— Aim of the exercise —
Print the complete listing so that it matches the original exactly.

— Recorded information —
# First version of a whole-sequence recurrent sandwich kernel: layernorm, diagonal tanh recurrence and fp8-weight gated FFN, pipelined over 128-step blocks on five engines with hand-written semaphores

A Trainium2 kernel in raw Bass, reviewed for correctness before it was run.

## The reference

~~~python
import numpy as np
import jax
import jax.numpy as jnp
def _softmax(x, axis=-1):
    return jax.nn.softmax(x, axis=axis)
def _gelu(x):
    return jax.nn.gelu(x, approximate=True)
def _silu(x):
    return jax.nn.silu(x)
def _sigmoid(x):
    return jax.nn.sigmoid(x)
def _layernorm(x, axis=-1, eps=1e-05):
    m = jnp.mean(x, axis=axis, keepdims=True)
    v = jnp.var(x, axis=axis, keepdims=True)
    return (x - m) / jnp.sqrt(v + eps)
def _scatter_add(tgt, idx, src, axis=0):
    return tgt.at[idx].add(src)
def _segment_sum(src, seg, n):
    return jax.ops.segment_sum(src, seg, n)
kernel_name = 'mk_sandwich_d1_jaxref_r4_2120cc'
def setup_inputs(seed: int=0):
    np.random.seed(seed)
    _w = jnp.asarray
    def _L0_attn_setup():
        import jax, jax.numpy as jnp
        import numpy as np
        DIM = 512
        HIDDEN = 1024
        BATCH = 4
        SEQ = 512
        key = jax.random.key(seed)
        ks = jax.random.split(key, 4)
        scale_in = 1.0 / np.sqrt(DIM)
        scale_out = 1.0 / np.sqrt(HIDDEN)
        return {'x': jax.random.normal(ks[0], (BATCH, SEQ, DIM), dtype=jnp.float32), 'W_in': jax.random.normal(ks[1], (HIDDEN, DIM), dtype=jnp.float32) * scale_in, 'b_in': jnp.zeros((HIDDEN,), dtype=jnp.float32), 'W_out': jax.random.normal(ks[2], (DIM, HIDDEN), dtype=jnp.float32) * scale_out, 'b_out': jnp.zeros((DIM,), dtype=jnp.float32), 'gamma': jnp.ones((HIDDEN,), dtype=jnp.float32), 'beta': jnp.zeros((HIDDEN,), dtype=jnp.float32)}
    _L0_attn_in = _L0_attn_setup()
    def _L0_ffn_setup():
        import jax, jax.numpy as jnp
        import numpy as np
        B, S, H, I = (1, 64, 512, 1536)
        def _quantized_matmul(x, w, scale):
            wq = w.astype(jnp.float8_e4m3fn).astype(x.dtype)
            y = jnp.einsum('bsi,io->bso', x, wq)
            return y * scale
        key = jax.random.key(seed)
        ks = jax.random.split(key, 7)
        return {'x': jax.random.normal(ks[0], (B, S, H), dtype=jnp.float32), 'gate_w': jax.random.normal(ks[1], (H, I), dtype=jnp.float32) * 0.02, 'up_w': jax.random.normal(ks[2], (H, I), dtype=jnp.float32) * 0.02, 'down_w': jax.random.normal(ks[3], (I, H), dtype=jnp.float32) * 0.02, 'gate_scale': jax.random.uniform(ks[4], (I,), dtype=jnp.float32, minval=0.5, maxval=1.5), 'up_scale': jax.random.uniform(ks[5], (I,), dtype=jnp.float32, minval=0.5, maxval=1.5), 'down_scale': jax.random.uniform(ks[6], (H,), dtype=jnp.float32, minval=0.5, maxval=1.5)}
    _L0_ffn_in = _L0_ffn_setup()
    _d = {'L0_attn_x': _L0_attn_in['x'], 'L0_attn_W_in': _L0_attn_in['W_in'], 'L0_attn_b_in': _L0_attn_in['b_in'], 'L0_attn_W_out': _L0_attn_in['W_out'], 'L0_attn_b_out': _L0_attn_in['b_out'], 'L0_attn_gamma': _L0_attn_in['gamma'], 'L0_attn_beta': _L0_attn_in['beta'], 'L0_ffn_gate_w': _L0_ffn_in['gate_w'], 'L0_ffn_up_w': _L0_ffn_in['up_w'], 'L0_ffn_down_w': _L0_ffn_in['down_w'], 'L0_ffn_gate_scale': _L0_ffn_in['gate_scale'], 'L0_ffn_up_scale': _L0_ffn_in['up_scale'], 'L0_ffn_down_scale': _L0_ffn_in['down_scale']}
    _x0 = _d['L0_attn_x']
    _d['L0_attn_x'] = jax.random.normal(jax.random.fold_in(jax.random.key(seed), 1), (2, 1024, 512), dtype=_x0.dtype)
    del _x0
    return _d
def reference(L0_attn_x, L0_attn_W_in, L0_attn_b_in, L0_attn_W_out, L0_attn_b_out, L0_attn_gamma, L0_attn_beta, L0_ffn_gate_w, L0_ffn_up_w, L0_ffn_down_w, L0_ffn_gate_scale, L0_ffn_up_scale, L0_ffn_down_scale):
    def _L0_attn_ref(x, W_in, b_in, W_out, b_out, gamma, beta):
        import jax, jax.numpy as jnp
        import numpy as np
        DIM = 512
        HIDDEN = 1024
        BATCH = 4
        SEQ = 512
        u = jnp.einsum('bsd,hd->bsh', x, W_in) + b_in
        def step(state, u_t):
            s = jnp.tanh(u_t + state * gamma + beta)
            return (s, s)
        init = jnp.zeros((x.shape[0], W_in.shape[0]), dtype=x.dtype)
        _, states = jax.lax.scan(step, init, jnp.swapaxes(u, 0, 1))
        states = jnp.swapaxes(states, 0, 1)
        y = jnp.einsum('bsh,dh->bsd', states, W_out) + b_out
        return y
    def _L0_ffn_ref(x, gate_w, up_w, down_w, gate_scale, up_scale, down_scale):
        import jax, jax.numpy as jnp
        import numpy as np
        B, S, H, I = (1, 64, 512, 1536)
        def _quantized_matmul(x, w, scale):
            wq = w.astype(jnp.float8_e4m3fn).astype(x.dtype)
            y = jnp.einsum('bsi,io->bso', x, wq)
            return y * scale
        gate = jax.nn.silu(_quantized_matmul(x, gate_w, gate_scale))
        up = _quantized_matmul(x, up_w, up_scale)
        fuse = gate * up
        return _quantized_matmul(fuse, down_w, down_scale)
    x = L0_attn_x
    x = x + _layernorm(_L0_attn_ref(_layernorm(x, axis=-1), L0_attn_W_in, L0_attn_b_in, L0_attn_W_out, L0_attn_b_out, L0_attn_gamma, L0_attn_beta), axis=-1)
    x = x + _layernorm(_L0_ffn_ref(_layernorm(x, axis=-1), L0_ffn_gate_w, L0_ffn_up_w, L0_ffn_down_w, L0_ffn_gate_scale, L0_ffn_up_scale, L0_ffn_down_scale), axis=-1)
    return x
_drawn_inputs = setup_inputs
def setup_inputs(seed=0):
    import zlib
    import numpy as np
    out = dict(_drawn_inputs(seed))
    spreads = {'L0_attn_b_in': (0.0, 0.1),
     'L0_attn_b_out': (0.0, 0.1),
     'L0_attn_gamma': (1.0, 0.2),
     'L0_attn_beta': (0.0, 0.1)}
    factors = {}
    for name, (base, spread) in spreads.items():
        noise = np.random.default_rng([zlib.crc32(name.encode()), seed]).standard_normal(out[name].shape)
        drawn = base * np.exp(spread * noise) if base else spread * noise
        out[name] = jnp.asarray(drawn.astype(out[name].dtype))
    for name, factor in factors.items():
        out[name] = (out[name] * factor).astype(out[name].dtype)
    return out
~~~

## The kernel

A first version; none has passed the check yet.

— Output below —
# First version of a whole-sequence recurrent sandwich kernel: layernorm, diagonal tanh recurrence and fp8-weight gated FFN, pipelined over 128-step blocks on five engines with hand-written semaphores

A Trainium2 kernel in raw Bass, reviewed for correctness before it was run.

## The reference

~~~python
import numpy as np
import jax
import jax.numpy as jnp
def _softmax(x, axis=-1):
    return jax.nn.softmax(x, axis=axis)
def _gelu(x):
    return jax.nn.gelu(x, approximate=True)
def _silu(x):
    return jax.nn.silu(x)
def _sigmoid(x):
    return jax.nn.sigmoid(x)
def _layernorm(x, axis=-1, eps=1e-05):
    m = jnp.mean(x, axis=axis, keepdims=True)
    v = jnp.var(x, axis=axis, keepdims=True)
    return (x - m) / jnp.sqrt(v + eps)
def _scatter_add(tgt, idx, src, axis=0):
    return tgt.at[idx].add(src)
def _segment_sum(src, seg, n):
    return jax.ops.segment_sum(src, seg, n)
kernel_name = 'mk_sandwich_d1_jaxref_r4_2120cc'
def setup_inputs(seed: int=0):
    np.random.seed(seed)
    _w = jnp.asarray
    def _L0_attn_setup():
        import jax, jax.numpy as jnp
        import numpy as np
        DIM = 512
        HIDDEN = 1024
        BATCH = 4
        SEQ = 512
        key = jax.random.key(seed)
        ks = jax.random.split(key, 4)
        scale_in = 1.0 / np.sqrt(DIM)
        scale_out = 1.0 / np.sqrt(HIDDEN)
        return {'x': jax.random.normal(ks[0], (BATCH, SEQ, DIM), dtype=jnp.float32), 'W_in': jax.random.normal(ks[1], (HIDDEN, DIM), dtype=jnp.float32) * scale_in, 'b_in': jnp.zeros((HIDDEN,), dtype=jnp.float32), 'W_out': jax.random.normal(ks[2], (DIM, HIDDEN), dtype=jnp.float32) * scale_out, 'b_out': jnp.zeros((DIM,), dtype=jnp.float32), 'gamma': jnp.ones((HIDDEN,), dtype=jnp.float32), 'beta': jnp.zeros((HIDDEN,), dtype=jnp.float32)}
    _L0_attn_in = _L0_attn_setup()
    def _L0_ffn_setup():
        import jax, jax.numpy as jnp
        import numpy as np
        B, S, H, I = (1, 64, 512, 1536)
        def _quantized_matmul(x, w, scale):
            wq = w.astype(jnp.float8_e4m3fn).astype(x.dtype)
            y = jnp.einsum('bsi,io->bso', x, wq)
            return y * scale
        key = jax.random.key(seed)
        ks = jax.random.split(key, 7)
        return {'x': jax.random.normal(ks[0], (B, S, H), dtype=jnp.float32), 'gate_w': jax.random.normal(ks[1], (H, I), dtype=jnp.float32) * 0.02, 'up_w': jax.random.normal(ks[2], (H, I), dtype=jnp.float32) * 0.02, 'down_w': jax.random.normal(ks[3], (I, H), dtype=jnp.float32) * 0.02, 'gate_scale': jax.random.uniform(ks[4], (I,), dtype=jnp.float32, minval=0.5, maxval=1.5), 'up_scale': jax.random.uniform(ks[5], (I,), dtype=jnp.float32, minval=0.5, maxval=1.5), 'down_scale': jax.random.uniform(ks[6], (H,), dtype=jnp.float32, minval=0.5, maxval=1.5)}
    _L0_ffn_in = _L0_ffn_setup()
    _d = {'L0_attn_x': _L0_attn_in['x'], 'L0_attn_W_in': _L0_attn_in['W_in'], 'L0_attn_b_in': _L0_attn_in['b_in'], 'L0_attn_W_out': _L0_attn_in['W_out'], 'L0_attn_b_out': _L0_attn_in['b_out'], 'L0_attn_gamma': _L0_attn_in['gamma'], 'L0_attn_beta': _L0_attn_in['beta'], 'L0_ffn_gate_w': _L0_ffn_in['gate_w'], 'L0_ffn_up_w': _L0_ffn_in['up_w'], 'L0_ffn_down_w': _L0_ffn_in['down_w'], 'L0_ffn_gate_scale': _L0_ffn_in['gate_scale'], 'L0_ffn_up_scale': _L0_ffn_in['up_scale'], 'L0_ffn_down_scale': _L0_ffn_in['down_scale']}
    _x0 = _d['L0_attn_x']
    _d['L0_attn_x'] = jax.random.normal(jax.random.fold_in(jax.random.key(seed), 1), (2, 1024, 512), dtype=_x0.dtype)
    del _x0
    return _d
def reference(L0_attn_x, L0_attn_W_in, L0_attn_b_in, L0_attn_W_out, L0_attn_b_out, L0_attn_gamma, L0_attn_beta, L0_ffn_gate_w, L0_ffn_up_w, L0_ffn_down_w, L0_ffn_gate_scale, L0_ffn_up_scale, L0_ffn_down_scale):
    def _L0_attn_ref(x, W_in, b_in, W_out, b_out, gamma, beta):
        import jax, jax.numpy as jnp
        import numpy as np
        DIM = 512
        HIDDEN = 1024
        BATCH = 4
        SEQ = 512
        u = jnp.einsum('bsd,hd->bsh', x, W_in) + b_in
        def step(state, u_t):
            s = jnp.tanh(u_t + state * gamma + beta)
            return (s, s)
        init = jnp.zeros((x.shape[0], W_in.shape[0]), dtype=x.dtype)
        _, states = jax.lax.scan(step, init, jnp.swapaxes(u, 0, 1))
        states = jnp.swapaxes(states, 0, 1)
        y = jnp.einsum('bsh,dh->bsd', states, W_out) + b_out
        return y
    def _L0_ffn_ref(x, gate_w, up_w, down_w, gate_scale, up_scale, down_scale):
        import jax, jax.numpy as jnp
        import numpy as np
        B, S, H, I = (1, 64, 512, 1536)
        def _quantized_matmul(x, w, scale):
            wq = w.astype(jnp.float8_e4m3fn).astype(x.dtype)
            y = jnp.einsum('bsi,io->bso', x, wq)
            return y * scale
        gate = jax.nn.silu(_quantized_matmul(x, gate_w, gate_scale))
        up = _quantized_matmul(x, up_w, up_scale)
        fuse = gate * up
        return _quantized_matmul(fuse, down_w, down_scale)
    x = L0_attn_x
    x = x + _layernorm(_L0_attn_ref(_layernorm(x, axis=-1), L0_attn_W_in, L0_attn_b_in, L0_attn_W_out, L0_attn_b_out, L0_attn_gamma, L0_attn_beta), axis=-1)
    x = x + _layernorm(_L0_ffn_ref(_layernorm(x, axis=-1), L0_ffn_gate_w, L0_ffn_up_w, L0_ffn_down_w, L0_ffn_gate_scale, L0_ffn_up_scale, L0_ffn_down_scale), axis=-1)
    return x
_drawn_inputs = setup_inputs
def setup_inputs(seed=0):
    import zlib
    import numpy as np
    out = dict(_drawn_inputs(seed))
    spreads = {'L0_attn_b_in': (0.0, 0.1),
     'L0_attn_b_out': (0.0, 0.1),
     'L0_attn_gamma': (1.0, 0.2),
     'L0_attn_beta': (0.0, 0.1)}
    factors = {}
    for name, (base, spread) in spreads.items():
        noise = np.random.default_rng([zlib.crc32(name.encode()), seed]).standard_normal(out[name].shape)
        drawn = base * np.exp(spread * noise) if base else spread * noise
        out[name] = jnp.asarray(drawn.astype(out[name].dtype))
    for name, factor in factors.items():
        out[name] = (out[name] * factor).astype(out[name].dtype)
    return out
~~~

## The kernel

A first version; none has passed the check yet.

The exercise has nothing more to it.